What needs to be done: Copy exactly the stretch of data below from the line with "2, N], F32R)" through the line with "if not isinstance(count, int)", including both of those lines.

Top of Data provided

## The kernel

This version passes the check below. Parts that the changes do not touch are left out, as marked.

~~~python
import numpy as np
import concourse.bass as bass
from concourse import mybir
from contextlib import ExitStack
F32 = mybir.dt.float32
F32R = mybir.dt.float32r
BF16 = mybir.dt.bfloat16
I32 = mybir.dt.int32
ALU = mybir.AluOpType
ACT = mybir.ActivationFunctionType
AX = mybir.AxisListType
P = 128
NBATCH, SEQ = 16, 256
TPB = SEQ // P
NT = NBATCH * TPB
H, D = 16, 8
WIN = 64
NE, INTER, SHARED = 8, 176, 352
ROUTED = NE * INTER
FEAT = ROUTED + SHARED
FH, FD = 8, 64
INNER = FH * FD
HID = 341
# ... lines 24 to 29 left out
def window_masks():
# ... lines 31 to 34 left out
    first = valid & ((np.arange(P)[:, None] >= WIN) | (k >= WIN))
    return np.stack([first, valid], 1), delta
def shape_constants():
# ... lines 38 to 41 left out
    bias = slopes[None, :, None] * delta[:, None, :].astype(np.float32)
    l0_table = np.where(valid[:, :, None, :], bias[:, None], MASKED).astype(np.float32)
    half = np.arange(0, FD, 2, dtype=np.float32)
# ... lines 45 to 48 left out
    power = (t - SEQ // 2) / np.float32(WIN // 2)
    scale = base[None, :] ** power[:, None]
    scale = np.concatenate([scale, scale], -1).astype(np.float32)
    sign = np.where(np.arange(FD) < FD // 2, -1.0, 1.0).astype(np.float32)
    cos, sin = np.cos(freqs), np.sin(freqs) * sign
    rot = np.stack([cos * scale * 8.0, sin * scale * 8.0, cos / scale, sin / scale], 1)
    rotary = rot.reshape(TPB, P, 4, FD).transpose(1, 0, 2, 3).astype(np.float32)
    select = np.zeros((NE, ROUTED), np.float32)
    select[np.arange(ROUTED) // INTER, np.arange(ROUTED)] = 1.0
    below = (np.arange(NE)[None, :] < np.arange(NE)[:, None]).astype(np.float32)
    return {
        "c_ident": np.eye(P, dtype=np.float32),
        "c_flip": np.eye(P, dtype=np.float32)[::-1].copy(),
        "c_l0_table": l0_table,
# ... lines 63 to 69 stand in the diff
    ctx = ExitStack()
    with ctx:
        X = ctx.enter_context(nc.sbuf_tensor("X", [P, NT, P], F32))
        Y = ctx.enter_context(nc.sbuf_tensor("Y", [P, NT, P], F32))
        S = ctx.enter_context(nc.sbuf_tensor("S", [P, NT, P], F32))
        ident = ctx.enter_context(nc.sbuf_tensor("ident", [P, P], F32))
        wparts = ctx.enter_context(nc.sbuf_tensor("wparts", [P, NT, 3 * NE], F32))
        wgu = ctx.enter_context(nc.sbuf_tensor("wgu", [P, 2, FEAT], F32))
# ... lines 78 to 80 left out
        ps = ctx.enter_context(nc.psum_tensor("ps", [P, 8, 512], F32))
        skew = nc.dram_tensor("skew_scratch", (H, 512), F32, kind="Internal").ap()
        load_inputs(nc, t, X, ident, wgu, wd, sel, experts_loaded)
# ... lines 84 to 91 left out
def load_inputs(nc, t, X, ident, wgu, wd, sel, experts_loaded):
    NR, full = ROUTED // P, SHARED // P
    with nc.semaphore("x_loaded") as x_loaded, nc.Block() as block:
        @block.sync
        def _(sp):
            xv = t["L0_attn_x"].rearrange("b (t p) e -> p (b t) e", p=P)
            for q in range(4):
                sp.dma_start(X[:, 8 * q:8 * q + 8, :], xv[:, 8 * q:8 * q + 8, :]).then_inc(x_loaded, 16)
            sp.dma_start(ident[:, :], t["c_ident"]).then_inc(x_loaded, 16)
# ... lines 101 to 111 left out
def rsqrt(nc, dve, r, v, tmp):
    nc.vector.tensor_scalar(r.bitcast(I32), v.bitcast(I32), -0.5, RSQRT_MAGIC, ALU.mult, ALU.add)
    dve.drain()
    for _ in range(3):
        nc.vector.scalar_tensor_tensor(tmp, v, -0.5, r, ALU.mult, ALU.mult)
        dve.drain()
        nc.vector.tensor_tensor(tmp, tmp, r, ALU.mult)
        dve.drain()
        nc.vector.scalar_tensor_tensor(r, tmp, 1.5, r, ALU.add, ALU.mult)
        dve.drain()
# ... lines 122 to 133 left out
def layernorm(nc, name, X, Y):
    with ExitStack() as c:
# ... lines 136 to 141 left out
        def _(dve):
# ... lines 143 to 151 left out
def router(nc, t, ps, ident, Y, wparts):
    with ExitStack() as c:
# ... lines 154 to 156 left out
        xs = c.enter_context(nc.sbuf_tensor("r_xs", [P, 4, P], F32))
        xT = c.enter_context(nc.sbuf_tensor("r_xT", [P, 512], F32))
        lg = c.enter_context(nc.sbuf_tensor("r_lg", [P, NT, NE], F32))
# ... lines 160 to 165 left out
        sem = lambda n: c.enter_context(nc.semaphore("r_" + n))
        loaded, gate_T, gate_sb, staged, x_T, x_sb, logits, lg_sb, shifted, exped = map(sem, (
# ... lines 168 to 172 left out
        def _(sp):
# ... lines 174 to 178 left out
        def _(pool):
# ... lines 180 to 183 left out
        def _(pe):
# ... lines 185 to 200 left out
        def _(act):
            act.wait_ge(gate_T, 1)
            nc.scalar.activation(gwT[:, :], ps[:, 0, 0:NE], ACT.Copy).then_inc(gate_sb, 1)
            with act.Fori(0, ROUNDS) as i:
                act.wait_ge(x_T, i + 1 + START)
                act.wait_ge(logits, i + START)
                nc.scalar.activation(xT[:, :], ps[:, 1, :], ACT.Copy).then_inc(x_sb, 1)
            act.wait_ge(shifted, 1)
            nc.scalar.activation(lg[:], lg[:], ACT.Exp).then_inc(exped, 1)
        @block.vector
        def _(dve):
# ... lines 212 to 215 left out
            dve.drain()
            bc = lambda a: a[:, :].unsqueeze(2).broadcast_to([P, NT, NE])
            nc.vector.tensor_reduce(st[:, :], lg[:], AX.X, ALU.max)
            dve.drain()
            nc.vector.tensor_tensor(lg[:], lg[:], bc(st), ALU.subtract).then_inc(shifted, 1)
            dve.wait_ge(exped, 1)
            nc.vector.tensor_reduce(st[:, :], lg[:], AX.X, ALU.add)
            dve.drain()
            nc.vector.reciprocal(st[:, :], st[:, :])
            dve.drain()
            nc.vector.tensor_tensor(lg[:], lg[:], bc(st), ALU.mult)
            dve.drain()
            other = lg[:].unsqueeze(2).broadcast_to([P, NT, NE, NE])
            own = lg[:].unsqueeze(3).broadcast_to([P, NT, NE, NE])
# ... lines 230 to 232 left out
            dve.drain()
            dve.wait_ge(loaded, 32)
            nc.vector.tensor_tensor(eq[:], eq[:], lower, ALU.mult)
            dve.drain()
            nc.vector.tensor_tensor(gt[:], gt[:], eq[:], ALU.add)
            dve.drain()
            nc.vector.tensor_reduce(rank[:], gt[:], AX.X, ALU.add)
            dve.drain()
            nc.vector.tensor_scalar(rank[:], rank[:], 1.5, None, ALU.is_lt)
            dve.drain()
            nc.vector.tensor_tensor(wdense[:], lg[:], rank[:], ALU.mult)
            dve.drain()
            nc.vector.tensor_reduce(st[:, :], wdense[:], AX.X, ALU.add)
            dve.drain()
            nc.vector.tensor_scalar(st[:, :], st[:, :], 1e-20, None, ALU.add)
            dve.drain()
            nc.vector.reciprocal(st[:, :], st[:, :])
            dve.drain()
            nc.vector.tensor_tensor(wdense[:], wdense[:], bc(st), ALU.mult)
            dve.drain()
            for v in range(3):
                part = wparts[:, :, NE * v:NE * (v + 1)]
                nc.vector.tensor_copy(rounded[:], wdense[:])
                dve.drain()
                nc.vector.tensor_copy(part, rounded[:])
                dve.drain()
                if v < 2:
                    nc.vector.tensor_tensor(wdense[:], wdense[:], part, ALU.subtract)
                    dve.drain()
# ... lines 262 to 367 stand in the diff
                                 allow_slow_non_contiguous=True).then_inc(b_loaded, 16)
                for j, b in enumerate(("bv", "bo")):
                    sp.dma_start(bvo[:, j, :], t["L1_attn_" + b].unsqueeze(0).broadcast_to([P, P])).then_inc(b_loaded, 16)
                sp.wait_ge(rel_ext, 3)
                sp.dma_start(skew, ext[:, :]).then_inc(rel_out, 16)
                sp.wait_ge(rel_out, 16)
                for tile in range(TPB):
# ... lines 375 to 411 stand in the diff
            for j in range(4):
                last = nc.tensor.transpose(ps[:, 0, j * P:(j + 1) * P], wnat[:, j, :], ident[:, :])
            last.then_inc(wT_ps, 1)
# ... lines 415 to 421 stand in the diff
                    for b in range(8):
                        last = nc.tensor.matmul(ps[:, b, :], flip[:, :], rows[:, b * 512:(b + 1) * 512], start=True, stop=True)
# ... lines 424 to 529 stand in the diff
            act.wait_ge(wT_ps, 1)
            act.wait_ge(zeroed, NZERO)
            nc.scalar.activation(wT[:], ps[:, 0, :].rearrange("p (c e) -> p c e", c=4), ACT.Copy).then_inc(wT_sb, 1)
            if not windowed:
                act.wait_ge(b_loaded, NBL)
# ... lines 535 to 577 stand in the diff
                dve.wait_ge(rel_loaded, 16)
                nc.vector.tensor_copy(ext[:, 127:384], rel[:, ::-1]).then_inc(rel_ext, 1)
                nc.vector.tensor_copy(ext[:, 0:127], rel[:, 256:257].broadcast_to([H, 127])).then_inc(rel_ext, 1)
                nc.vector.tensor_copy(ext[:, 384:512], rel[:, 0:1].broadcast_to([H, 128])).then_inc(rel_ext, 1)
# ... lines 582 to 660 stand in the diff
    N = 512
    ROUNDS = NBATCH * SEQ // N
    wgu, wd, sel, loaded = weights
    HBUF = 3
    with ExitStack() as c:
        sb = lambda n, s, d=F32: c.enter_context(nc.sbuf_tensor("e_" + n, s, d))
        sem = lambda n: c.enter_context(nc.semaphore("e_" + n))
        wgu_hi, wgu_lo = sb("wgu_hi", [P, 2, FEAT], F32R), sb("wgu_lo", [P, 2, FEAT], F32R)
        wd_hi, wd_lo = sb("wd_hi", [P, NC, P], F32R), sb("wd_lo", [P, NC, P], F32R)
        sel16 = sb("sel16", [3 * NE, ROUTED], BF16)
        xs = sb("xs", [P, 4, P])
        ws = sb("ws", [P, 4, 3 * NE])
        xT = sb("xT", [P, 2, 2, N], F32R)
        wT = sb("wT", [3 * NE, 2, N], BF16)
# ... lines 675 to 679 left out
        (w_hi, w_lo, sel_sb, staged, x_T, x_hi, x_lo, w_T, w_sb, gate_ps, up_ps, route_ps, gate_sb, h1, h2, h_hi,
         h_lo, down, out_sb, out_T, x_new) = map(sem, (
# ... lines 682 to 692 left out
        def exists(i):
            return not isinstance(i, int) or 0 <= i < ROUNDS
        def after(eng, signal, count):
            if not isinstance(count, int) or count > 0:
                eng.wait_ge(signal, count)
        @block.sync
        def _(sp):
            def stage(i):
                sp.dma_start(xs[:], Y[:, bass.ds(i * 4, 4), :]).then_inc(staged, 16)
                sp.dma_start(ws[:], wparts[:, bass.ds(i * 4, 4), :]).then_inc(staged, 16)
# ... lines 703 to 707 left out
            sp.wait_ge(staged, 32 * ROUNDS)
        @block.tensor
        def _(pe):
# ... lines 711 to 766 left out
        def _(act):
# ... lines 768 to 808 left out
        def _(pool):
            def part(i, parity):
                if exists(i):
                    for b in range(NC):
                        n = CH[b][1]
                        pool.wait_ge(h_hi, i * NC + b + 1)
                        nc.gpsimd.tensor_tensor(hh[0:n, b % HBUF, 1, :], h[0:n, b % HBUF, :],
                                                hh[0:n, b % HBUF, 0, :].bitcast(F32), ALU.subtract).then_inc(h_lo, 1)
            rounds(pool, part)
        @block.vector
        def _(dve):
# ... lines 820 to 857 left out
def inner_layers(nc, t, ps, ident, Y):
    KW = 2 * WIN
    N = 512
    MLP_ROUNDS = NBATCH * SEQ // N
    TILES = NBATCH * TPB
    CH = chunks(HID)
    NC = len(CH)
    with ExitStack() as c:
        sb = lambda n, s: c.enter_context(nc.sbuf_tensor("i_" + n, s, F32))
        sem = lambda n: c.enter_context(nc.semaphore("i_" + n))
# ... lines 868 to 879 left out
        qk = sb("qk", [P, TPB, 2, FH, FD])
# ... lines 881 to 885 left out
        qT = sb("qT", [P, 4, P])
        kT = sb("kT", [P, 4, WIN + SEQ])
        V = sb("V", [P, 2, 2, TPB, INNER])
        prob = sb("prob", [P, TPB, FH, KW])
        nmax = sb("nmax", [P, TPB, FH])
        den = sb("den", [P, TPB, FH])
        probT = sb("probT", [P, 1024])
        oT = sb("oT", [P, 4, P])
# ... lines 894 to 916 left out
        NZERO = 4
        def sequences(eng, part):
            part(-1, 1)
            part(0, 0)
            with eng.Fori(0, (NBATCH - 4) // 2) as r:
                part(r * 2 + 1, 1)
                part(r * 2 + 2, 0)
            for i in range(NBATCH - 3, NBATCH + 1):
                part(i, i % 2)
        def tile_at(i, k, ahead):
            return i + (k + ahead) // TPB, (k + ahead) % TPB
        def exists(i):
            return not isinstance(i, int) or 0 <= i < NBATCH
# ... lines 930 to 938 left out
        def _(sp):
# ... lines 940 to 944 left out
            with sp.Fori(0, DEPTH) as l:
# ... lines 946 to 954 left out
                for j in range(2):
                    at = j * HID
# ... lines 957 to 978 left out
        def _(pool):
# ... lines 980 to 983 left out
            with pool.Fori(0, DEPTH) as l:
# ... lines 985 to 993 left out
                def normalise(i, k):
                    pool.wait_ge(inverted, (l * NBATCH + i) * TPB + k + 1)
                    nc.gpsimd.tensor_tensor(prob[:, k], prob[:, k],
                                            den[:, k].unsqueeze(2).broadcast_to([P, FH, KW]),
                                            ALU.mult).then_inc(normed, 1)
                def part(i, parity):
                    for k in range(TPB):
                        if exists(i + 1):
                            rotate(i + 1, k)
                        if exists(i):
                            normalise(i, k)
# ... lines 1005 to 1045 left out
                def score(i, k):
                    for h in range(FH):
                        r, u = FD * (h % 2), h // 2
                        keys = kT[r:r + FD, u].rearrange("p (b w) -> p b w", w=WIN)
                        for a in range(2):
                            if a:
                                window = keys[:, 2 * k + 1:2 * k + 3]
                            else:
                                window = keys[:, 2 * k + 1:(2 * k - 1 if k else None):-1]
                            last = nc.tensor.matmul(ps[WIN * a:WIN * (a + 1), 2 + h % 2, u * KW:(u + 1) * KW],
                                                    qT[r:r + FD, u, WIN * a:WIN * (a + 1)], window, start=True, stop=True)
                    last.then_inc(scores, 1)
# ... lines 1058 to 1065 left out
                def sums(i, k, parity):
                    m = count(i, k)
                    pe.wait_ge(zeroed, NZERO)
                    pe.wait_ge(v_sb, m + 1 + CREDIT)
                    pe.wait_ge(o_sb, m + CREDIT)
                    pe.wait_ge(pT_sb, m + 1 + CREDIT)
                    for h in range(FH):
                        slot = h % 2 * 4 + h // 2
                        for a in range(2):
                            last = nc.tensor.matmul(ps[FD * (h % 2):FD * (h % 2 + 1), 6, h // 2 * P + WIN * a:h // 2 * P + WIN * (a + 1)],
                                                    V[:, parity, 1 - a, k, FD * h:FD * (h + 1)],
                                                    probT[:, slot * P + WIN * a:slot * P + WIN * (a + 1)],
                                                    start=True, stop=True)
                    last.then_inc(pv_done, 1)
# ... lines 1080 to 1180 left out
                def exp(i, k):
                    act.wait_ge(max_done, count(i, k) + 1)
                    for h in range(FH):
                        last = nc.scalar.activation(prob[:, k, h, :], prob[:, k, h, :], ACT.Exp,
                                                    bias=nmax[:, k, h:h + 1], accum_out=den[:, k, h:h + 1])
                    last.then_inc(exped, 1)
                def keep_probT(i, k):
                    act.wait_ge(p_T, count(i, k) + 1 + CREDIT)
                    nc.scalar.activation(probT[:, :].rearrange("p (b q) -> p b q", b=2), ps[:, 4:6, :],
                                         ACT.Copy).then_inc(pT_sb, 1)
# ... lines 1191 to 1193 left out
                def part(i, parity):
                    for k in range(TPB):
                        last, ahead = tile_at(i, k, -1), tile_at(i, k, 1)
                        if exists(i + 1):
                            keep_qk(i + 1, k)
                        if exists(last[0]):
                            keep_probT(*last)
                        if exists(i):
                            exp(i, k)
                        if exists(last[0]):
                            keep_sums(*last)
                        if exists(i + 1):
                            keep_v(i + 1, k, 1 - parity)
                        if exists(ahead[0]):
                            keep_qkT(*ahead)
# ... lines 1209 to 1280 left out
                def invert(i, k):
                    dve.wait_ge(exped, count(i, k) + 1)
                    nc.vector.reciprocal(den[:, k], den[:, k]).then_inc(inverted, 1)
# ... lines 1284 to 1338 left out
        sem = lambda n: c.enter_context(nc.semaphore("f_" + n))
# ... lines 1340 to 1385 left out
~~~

Bottom of Data provided
Top of Data provided

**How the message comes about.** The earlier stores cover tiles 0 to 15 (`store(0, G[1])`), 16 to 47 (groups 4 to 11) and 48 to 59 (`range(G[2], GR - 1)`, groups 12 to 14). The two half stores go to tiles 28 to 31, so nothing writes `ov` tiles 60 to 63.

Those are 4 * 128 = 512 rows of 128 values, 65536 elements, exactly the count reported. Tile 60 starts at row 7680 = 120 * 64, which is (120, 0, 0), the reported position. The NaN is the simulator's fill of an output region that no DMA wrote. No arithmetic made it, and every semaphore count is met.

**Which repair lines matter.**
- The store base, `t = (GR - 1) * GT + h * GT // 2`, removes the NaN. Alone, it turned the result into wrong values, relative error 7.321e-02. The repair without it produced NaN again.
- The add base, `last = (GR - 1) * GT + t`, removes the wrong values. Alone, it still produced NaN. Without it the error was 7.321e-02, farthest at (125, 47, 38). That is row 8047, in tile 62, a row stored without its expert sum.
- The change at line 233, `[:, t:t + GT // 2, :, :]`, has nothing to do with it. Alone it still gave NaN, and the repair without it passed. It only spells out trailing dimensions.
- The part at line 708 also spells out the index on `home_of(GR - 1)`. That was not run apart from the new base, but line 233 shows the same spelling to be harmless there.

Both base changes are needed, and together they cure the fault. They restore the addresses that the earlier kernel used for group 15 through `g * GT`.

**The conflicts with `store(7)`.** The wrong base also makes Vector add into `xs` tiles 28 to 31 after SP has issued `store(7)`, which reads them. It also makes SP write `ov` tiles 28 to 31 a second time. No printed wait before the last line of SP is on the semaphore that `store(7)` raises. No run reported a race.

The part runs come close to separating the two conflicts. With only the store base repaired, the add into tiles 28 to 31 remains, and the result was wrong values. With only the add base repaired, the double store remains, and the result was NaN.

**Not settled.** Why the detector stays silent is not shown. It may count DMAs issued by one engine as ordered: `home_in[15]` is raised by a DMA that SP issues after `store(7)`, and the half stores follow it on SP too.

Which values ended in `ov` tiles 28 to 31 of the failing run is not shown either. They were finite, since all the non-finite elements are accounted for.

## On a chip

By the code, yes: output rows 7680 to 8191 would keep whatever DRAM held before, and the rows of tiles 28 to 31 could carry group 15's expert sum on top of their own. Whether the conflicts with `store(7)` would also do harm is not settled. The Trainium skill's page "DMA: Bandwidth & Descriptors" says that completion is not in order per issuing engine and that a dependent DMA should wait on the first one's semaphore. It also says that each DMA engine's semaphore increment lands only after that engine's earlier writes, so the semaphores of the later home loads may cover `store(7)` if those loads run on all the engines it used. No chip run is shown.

Bottom of Data provided
Top of Data provided

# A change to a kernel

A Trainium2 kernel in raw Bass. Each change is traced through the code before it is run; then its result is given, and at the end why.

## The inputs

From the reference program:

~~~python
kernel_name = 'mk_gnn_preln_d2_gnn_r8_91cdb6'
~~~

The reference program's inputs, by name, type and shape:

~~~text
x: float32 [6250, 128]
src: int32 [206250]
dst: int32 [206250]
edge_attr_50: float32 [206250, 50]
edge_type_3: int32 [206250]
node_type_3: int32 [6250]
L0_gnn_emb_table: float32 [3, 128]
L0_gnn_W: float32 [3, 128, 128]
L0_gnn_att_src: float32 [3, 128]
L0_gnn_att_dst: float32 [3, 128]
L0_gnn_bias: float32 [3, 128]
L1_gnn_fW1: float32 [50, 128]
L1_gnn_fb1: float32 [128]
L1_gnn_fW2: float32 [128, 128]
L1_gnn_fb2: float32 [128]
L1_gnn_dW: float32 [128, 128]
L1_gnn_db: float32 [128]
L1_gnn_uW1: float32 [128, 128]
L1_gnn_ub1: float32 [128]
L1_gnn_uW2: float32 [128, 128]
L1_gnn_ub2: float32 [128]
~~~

Bottom of Data provided

Completed task:
        xT = sb("xT", [P, 2, 2, N], F32R)
        wT = sb("wT", [3 * NE, 2, N], BF16)
# ... lines 675 to 679 left out
        (w_hi, w_lo, sel_sb, staged, x_T, x_hi, x_lo, w_T, w_sb, gate_ps, up_ps, route_ps, gate_sb, h1, h2, h_hi,
         h_lo, down, out_sb, out_T, x_new) = map(sem, (
# ... lines 682 to 692 left out
        def exists(i):
            return not isinstance(i, int) or 0 <= i < ROUNDS
        def after(eng, signal, count):
            if not isinstance(count, int) or count > 0:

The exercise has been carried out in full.